Gee-whiz and because-we-can reporting chased out more significant stories: Television's need for visuals meant hours of live-from-the-field reporting, using videophones and satellite links inconceivable in the first Gulf War -- but for long periods of time there wasn't much to report. Anchors went ga-ga over the mere fact that they were able to get images at all, even though many of those images (think of the advancing forces at night) seemed more like Rorschach tests than informed journalism. And too many newspapers devoted an inordinate amount of space to high-tech ordnance and low-tech features. Meanwhile, every day it became more frustrating to get an overall sense of what was happening from either medium.

“Unilaterals” provided some of the most compelling coverage of the war: A number of outstanding reporters wanted no part of embedding, for the reasons enumerated by Julie McCarthy and Chris Hedges. This especially included those who were in Baghdad before the invasion began, including John Burns of the New York Times and Anthony Shadid of the Washington Post, and other reporters who chose to operate on their own -- unilaterally -- rather than leash themselves to a specific unit. The challenges and the risks were immense. The two journalists killed when U.S. forces fired on the Palestine Hotel in Baghdad on April 8 were the grimmest testimony to those dangers.

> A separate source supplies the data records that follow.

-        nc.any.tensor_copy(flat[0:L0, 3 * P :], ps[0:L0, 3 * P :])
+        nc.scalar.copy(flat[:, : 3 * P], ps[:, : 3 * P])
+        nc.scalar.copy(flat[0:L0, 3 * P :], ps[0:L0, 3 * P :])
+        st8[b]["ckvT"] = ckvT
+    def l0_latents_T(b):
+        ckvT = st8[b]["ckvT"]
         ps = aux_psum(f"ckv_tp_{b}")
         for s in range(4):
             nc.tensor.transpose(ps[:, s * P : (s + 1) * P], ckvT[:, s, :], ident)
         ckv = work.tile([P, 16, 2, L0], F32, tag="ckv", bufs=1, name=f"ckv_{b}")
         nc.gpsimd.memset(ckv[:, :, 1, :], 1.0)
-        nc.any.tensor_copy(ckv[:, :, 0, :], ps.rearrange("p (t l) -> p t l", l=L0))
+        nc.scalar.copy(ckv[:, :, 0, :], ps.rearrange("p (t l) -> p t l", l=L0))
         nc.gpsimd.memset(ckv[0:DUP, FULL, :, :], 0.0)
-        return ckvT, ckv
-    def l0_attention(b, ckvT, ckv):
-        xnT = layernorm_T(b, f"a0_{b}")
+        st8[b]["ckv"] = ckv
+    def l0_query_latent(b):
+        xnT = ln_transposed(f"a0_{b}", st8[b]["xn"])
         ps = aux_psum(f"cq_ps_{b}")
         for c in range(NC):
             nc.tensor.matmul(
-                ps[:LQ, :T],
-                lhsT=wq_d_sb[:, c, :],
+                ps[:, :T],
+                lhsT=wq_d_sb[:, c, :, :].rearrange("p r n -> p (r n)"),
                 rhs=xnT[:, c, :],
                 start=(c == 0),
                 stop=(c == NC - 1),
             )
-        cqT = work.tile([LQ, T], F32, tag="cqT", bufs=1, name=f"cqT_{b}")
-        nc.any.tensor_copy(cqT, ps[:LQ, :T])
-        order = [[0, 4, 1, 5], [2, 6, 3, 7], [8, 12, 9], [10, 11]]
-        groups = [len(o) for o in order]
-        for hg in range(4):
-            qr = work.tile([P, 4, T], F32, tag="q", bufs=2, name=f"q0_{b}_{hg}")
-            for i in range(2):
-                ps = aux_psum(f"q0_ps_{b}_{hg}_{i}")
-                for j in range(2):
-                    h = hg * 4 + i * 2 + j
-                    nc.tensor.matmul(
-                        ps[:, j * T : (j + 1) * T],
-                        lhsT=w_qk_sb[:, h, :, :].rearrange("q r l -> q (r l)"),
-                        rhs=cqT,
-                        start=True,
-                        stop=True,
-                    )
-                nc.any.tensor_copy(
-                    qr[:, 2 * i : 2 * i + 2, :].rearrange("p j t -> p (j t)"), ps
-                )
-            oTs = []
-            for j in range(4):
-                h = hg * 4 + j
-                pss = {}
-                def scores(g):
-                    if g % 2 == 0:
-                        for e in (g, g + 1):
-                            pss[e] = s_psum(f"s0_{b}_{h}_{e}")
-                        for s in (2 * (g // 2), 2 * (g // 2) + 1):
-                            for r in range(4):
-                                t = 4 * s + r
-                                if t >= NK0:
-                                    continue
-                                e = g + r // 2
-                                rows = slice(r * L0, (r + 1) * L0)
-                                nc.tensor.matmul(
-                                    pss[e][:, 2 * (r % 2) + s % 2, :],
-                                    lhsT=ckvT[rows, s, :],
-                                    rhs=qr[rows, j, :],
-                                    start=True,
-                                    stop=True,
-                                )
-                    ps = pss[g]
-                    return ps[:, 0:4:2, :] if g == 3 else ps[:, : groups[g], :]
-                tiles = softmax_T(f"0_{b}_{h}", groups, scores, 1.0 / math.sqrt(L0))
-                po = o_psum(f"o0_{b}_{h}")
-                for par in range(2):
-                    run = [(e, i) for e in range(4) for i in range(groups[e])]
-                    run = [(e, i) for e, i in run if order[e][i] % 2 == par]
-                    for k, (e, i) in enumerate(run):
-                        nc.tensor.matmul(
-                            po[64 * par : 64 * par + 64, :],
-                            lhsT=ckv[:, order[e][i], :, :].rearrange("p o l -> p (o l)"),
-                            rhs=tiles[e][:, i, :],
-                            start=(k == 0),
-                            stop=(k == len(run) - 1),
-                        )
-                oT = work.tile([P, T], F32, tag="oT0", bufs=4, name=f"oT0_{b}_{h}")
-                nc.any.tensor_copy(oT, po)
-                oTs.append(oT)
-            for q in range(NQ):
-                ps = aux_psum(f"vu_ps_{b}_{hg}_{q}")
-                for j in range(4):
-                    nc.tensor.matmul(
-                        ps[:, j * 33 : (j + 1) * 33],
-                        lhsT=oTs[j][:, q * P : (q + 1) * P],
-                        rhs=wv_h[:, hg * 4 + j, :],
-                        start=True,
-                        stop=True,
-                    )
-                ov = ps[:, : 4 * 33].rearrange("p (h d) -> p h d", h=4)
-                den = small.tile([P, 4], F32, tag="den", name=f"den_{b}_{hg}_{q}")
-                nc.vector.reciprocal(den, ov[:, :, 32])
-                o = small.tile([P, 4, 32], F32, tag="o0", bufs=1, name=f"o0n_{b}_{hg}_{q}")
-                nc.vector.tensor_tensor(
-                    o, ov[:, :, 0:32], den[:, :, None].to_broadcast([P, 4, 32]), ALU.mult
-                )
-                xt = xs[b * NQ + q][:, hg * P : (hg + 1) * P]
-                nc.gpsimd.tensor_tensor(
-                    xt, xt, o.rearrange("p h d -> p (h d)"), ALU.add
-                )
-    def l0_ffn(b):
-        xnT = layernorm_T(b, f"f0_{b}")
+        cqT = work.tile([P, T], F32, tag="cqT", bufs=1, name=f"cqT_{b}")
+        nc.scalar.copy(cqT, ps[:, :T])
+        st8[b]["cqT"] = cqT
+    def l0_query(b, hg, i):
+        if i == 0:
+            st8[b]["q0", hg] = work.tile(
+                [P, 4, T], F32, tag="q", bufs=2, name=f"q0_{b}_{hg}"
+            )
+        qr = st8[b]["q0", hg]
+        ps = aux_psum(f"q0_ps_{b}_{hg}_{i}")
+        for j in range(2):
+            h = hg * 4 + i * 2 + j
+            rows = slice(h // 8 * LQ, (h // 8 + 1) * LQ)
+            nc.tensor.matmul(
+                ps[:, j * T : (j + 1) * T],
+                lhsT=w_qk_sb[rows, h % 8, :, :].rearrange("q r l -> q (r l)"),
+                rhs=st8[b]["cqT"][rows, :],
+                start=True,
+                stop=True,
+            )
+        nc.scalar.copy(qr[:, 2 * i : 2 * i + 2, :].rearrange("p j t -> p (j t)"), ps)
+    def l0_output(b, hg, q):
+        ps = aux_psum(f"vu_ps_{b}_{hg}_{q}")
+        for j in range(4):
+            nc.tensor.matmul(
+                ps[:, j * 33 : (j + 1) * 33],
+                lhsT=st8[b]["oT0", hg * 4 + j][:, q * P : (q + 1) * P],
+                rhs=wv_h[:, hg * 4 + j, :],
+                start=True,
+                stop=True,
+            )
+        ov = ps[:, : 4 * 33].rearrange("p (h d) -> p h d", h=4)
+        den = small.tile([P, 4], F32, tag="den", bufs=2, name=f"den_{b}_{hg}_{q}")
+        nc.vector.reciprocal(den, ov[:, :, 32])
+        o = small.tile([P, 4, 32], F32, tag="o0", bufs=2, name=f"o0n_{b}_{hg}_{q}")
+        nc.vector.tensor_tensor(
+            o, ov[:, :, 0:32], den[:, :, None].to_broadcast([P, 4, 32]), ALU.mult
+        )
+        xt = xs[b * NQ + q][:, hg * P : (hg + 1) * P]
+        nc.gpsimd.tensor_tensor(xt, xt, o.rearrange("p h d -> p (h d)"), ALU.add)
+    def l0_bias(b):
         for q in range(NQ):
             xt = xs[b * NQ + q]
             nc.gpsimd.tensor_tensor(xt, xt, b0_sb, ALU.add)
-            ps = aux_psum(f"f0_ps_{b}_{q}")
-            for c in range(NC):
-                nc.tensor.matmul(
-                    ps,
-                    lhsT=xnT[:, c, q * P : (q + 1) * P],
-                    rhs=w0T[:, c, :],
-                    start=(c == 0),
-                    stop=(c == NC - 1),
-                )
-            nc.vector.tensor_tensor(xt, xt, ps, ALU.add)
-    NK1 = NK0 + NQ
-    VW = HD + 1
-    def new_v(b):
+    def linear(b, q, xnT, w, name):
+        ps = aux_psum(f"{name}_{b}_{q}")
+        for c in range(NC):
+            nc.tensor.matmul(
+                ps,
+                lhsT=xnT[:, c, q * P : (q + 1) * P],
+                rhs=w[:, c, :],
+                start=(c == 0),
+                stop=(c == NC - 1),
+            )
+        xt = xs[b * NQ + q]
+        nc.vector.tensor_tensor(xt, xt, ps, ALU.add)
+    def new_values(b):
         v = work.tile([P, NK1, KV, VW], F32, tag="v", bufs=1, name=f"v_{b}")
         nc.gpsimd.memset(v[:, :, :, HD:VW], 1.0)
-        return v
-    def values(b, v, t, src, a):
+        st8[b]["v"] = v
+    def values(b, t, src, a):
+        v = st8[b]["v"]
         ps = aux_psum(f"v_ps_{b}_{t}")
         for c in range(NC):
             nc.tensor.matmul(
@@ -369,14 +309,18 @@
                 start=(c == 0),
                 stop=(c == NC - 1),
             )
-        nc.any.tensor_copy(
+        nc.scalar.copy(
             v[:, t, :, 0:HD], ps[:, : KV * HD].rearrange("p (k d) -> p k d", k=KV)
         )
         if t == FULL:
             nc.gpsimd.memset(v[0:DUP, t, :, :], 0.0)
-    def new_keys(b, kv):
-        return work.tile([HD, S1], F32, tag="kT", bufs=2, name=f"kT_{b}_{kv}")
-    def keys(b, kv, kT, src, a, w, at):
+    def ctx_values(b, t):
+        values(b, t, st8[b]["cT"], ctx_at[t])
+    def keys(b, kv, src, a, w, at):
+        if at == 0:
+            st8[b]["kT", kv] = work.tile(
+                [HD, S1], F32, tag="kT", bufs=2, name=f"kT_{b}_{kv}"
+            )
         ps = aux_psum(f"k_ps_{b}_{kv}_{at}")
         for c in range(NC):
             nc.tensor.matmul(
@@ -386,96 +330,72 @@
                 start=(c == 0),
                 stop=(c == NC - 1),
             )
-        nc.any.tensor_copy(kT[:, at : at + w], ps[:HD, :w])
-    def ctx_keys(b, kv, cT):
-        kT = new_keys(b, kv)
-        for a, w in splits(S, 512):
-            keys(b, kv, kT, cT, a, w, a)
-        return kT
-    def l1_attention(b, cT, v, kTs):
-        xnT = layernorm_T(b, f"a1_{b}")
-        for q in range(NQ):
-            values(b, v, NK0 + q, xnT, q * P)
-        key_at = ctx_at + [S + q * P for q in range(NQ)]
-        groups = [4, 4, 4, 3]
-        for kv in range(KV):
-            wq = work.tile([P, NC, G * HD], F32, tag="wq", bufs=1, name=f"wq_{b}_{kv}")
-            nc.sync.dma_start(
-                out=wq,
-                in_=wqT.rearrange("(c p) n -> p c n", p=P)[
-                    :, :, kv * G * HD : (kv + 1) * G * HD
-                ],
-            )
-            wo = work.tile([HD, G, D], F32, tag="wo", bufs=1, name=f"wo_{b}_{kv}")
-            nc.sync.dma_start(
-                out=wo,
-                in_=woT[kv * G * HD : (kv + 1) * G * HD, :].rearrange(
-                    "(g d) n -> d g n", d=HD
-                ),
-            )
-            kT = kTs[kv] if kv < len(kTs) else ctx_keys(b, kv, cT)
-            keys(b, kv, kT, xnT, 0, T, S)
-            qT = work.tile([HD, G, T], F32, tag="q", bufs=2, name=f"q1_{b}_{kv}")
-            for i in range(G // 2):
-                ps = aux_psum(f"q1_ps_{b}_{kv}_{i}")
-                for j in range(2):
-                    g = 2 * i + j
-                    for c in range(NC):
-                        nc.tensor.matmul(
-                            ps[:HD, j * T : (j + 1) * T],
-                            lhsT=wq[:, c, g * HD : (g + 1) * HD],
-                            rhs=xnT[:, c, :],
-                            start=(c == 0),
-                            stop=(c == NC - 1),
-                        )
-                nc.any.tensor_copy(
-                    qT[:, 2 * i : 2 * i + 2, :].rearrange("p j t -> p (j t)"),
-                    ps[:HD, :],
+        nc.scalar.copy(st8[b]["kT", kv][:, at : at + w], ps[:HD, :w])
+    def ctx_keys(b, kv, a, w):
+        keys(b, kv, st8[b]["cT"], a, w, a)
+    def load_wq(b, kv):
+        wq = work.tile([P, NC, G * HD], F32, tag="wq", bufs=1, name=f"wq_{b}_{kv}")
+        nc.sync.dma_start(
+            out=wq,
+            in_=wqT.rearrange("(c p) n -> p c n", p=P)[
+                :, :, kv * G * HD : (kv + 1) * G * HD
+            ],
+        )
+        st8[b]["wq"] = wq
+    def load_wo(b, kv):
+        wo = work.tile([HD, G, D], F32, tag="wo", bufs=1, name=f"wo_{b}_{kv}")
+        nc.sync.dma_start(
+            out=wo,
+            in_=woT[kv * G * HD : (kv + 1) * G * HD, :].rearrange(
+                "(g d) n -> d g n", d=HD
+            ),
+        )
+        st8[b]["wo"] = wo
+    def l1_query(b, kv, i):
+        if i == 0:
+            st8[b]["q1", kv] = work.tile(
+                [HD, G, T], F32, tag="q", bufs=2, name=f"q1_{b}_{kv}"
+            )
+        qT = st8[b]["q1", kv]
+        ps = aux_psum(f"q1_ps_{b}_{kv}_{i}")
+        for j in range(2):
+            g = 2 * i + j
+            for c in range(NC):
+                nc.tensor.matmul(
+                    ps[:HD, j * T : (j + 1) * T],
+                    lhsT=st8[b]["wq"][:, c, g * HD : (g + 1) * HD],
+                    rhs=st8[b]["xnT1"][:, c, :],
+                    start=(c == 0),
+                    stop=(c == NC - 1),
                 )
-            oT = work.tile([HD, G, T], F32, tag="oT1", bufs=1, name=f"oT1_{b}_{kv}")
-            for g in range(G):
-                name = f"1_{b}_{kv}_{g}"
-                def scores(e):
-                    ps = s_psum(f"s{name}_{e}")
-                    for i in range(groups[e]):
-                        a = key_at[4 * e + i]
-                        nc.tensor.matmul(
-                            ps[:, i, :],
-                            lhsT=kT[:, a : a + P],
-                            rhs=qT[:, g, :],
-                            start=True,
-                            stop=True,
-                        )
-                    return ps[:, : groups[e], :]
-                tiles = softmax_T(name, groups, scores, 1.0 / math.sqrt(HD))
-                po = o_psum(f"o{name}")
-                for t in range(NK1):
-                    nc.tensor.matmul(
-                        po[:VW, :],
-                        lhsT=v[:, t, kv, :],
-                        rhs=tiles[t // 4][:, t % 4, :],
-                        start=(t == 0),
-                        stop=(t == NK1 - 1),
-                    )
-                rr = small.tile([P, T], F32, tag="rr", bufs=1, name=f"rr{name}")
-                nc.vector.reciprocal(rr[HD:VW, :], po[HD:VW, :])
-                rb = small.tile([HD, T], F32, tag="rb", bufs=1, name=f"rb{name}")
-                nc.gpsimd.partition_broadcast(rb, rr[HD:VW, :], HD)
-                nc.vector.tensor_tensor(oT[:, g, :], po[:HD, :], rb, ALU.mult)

Embedded journalists and online access gave civilians an unprecedented view of the invasion: No one was limited to a hometown newspaper, or to a single cable television network. The New York Times had 9-1/2 million visitors to its website in March 2003, a 24 percent increase compared to the year before, and the Washington Post showed a 31 percent increase. That's an option that simply wasn't available in Gulf War I, nor was it possible to monitor coverage from international media such as the BBC or Le Monde.

And for some, truly “local” news came from distant sources. O'Sullivan, the Knight Fellow from the Jerusalem Post, reported families around the U.S. had logged onto the Post's site to read dispatches from Post reporter Caroline Glick who was attached to the U.S. Third Infantry Division in order to read about their sons, brothers and fathers.

Embedding was a roll of the dice for individual news organizations and individual journalists: There was no guarantee that any given unit would be at a key location, or for that matter that it would see action at all. And there's not many things more frustrating than to have a reporter or photographer in the field, but miles away from the action and no way to get there. (The embedding regulations forbade journalists to have their own means of transportation.)

But the overall effect of 600-plus embedded journalists and the internet access mentioned earlier meant that any reasonably interested observer could find out quite a lot -- and that means the public was served.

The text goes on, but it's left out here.